A bigger part of the problem comes from the fact that insurers are disconnected from their customers, seeing them as risks with associated policy numbers instead of human beings. Viewing insureds as people puts insurers at a new vantage point. They find innovative ways to engage, develop products that better meet the needs of their customers and create compelling new customer journeys.

According to Shelly Habecker, consumer content and engagement specialist at Swiss Re, channel efficiency is an important part of the customer journey. She advocates mapping customer interactions to better understand preferences and gathering emotional data to move customers away from price competition and establish greater loyalty.

Habecker is an anthropologist by trade, and brings her understanding of the human condition to Swiss Re in an effort to better comprehend the total customer, what makes them tick and even how they live outside the digital space. Drawing all of these aspects together gives insurers ways to compete on more than price, by generating insights on how they can bring value to customers’ lives.

Emily Hathcoat, vice president and head of marketing at CNA Insurance, says that creating the seamless omni-channel strategy necessary to gain these insights and deliver relevant customer experiences is easier said than done.

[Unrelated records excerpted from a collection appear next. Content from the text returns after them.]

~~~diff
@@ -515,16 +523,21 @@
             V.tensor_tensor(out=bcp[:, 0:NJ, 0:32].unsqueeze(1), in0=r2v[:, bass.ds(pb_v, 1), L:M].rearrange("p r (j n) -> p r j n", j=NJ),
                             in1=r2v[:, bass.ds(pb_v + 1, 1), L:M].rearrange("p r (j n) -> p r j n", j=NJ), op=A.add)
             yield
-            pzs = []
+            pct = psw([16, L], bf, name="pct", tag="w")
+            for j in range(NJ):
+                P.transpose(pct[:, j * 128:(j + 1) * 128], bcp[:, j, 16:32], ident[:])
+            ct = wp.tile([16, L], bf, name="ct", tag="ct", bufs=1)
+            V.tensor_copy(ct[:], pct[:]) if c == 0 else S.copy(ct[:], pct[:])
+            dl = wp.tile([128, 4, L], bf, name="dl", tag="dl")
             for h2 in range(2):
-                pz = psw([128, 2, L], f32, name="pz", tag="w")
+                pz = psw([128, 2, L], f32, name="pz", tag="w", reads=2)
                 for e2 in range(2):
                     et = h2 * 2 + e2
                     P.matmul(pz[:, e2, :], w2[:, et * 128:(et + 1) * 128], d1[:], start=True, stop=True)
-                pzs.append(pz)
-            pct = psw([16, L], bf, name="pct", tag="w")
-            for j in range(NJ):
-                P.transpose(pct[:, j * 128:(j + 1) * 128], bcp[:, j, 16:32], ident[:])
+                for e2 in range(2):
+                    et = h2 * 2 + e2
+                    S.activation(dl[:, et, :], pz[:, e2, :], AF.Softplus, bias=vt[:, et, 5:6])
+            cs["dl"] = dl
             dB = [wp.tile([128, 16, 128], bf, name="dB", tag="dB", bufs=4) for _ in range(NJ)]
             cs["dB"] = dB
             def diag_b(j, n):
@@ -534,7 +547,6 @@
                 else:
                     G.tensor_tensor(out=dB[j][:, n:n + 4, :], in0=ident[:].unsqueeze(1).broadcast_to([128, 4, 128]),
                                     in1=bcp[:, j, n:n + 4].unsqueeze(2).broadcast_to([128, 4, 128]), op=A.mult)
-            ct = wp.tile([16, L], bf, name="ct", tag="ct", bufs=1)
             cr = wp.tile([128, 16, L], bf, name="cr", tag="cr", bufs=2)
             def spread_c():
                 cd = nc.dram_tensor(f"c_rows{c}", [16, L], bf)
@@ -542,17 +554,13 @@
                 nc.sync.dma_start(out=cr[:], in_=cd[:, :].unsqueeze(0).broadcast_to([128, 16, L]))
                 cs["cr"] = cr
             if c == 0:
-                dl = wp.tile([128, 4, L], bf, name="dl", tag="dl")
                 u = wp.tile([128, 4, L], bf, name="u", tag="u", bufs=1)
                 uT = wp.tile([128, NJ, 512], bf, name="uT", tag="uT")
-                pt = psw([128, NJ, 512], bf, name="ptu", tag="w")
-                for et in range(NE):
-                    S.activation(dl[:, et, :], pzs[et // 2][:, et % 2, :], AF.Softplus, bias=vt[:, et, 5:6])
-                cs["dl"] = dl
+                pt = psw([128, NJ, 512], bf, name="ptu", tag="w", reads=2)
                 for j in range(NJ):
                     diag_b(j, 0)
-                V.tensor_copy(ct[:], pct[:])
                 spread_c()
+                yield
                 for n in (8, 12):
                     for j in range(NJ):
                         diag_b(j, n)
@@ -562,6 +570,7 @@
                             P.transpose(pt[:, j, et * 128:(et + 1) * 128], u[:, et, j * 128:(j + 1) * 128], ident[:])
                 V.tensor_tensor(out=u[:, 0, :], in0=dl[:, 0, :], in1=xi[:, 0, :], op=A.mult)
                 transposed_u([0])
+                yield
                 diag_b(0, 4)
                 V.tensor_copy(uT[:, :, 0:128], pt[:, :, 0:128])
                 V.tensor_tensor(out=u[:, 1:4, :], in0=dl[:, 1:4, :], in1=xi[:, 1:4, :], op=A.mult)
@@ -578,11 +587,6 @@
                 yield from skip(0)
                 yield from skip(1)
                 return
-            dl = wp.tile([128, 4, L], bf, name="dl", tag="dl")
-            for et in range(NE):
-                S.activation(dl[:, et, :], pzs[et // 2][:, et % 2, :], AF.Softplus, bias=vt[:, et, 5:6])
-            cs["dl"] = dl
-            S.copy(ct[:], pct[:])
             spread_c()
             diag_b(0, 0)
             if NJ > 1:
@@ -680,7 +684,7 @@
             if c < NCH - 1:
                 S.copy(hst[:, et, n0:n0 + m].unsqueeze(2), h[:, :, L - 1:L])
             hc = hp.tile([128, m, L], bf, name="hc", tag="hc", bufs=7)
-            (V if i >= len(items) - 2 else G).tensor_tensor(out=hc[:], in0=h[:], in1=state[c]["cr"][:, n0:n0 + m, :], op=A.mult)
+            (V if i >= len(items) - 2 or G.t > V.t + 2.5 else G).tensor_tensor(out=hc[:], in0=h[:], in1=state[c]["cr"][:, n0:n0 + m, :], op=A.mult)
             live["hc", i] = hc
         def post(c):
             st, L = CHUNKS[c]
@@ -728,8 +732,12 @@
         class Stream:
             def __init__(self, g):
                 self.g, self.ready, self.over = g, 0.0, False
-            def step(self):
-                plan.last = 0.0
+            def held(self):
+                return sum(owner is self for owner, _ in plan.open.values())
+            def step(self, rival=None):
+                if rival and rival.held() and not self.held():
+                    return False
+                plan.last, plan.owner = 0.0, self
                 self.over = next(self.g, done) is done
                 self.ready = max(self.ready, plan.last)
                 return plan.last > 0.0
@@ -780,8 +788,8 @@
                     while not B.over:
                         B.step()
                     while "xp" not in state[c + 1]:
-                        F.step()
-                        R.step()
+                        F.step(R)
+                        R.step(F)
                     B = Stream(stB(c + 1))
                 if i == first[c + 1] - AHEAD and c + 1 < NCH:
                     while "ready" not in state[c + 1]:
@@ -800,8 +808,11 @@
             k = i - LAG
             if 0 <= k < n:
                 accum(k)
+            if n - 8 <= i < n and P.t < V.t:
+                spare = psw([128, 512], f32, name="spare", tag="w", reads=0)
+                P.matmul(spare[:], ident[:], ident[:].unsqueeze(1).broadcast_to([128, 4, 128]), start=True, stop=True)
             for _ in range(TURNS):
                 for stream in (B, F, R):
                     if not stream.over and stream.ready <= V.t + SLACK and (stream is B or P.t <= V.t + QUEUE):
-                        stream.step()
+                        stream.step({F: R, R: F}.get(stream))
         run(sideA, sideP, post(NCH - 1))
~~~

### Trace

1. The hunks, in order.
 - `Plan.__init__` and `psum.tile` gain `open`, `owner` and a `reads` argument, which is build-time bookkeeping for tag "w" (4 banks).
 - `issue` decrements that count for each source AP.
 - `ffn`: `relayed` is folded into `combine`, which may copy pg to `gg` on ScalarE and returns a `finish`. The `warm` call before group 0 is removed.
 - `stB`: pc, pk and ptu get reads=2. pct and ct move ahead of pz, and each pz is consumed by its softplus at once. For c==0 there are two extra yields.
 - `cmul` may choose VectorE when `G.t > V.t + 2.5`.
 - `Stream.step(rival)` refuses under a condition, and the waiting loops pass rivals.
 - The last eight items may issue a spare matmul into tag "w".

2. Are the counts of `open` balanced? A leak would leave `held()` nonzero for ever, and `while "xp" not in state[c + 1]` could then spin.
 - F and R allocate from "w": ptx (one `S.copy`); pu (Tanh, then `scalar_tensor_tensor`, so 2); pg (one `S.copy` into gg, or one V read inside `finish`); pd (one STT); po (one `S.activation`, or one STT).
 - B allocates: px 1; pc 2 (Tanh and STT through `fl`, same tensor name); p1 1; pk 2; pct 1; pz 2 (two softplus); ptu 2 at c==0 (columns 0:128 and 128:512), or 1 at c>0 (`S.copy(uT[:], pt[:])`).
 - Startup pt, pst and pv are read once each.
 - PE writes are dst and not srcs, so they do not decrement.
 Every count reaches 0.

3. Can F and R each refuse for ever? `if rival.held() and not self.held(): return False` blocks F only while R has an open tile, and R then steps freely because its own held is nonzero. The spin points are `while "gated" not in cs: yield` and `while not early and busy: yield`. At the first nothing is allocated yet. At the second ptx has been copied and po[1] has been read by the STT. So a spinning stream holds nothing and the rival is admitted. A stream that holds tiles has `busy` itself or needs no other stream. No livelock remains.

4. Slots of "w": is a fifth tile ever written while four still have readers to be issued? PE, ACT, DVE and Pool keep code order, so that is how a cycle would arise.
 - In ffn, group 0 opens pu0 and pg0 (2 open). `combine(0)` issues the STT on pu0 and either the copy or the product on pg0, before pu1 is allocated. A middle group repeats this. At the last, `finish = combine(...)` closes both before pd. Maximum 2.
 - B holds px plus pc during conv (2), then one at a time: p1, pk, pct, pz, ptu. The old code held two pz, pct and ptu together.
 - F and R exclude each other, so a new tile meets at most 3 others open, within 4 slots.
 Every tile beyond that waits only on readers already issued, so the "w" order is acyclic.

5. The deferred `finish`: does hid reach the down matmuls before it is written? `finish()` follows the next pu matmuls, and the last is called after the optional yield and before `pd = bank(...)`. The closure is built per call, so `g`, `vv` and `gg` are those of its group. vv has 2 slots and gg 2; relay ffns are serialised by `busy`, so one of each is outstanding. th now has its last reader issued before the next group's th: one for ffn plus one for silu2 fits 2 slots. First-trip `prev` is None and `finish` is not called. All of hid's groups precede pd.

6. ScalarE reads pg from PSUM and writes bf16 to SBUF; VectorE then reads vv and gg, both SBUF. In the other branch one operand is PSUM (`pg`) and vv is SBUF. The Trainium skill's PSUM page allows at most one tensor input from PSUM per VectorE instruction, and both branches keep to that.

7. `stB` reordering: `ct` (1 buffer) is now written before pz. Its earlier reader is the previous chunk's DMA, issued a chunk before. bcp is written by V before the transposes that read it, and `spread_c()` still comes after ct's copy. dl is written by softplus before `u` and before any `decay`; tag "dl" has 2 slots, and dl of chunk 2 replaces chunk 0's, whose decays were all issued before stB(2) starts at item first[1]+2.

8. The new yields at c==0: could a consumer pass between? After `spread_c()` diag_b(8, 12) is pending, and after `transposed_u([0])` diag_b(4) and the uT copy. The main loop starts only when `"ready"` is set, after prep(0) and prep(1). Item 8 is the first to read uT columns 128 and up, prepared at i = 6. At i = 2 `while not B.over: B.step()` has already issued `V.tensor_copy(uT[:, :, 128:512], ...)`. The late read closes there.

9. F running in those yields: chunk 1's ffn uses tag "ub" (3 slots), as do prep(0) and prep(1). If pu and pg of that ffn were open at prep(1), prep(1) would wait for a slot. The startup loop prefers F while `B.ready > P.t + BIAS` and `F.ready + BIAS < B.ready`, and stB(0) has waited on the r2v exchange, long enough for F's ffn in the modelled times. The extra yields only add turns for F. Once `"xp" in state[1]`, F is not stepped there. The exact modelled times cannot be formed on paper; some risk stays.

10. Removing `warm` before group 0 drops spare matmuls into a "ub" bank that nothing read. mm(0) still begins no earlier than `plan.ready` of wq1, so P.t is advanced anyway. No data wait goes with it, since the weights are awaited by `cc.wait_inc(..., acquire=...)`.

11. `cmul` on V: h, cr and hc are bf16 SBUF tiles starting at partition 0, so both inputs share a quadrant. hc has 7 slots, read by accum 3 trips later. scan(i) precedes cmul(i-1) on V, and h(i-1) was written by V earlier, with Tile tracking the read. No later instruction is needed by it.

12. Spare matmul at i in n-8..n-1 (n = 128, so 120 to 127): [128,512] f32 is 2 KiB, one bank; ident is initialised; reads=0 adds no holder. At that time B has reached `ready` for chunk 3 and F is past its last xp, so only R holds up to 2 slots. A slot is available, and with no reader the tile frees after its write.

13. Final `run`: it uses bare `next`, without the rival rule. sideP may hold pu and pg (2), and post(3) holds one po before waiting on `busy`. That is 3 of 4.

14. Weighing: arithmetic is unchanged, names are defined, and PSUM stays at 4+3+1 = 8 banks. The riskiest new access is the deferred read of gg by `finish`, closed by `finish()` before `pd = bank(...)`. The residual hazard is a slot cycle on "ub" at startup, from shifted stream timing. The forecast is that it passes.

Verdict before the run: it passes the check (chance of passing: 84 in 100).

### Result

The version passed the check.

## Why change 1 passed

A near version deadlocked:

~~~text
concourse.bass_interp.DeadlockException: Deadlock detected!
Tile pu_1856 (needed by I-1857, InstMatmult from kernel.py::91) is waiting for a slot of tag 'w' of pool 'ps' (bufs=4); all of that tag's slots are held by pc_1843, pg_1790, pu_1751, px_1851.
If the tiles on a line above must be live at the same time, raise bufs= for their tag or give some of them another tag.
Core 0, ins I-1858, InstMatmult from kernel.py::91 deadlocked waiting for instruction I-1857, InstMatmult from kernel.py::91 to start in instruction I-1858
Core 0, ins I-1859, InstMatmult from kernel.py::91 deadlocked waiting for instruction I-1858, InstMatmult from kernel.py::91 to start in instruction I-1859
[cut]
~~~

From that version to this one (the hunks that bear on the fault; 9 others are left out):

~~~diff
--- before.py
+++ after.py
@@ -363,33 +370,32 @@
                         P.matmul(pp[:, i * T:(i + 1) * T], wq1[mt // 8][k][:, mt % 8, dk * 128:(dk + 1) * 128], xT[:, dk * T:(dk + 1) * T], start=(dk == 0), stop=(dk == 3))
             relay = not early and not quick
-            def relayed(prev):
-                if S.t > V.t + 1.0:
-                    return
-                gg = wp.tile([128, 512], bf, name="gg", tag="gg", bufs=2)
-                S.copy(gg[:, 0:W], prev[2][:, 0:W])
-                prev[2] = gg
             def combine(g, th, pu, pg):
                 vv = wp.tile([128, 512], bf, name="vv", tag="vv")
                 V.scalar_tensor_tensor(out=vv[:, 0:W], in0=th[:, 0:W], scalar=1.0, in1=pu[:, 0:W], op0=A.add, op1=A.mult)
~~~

Insurers need to connect digital data to life events and build a bridge between digital and face-to-face interactions in an industry where most engagement occurs during claims or renewals.

To align business objectives to customer needs, Hathcoat recommends organizing leaders from across the organization to identify how a true customer-centric experience will look and to be part of the execution and implementation of the initiative.

Escalating the Challenge

As consumers come to rely more on digital channels, the opportunities for customer engagement increase, but so do the challenges.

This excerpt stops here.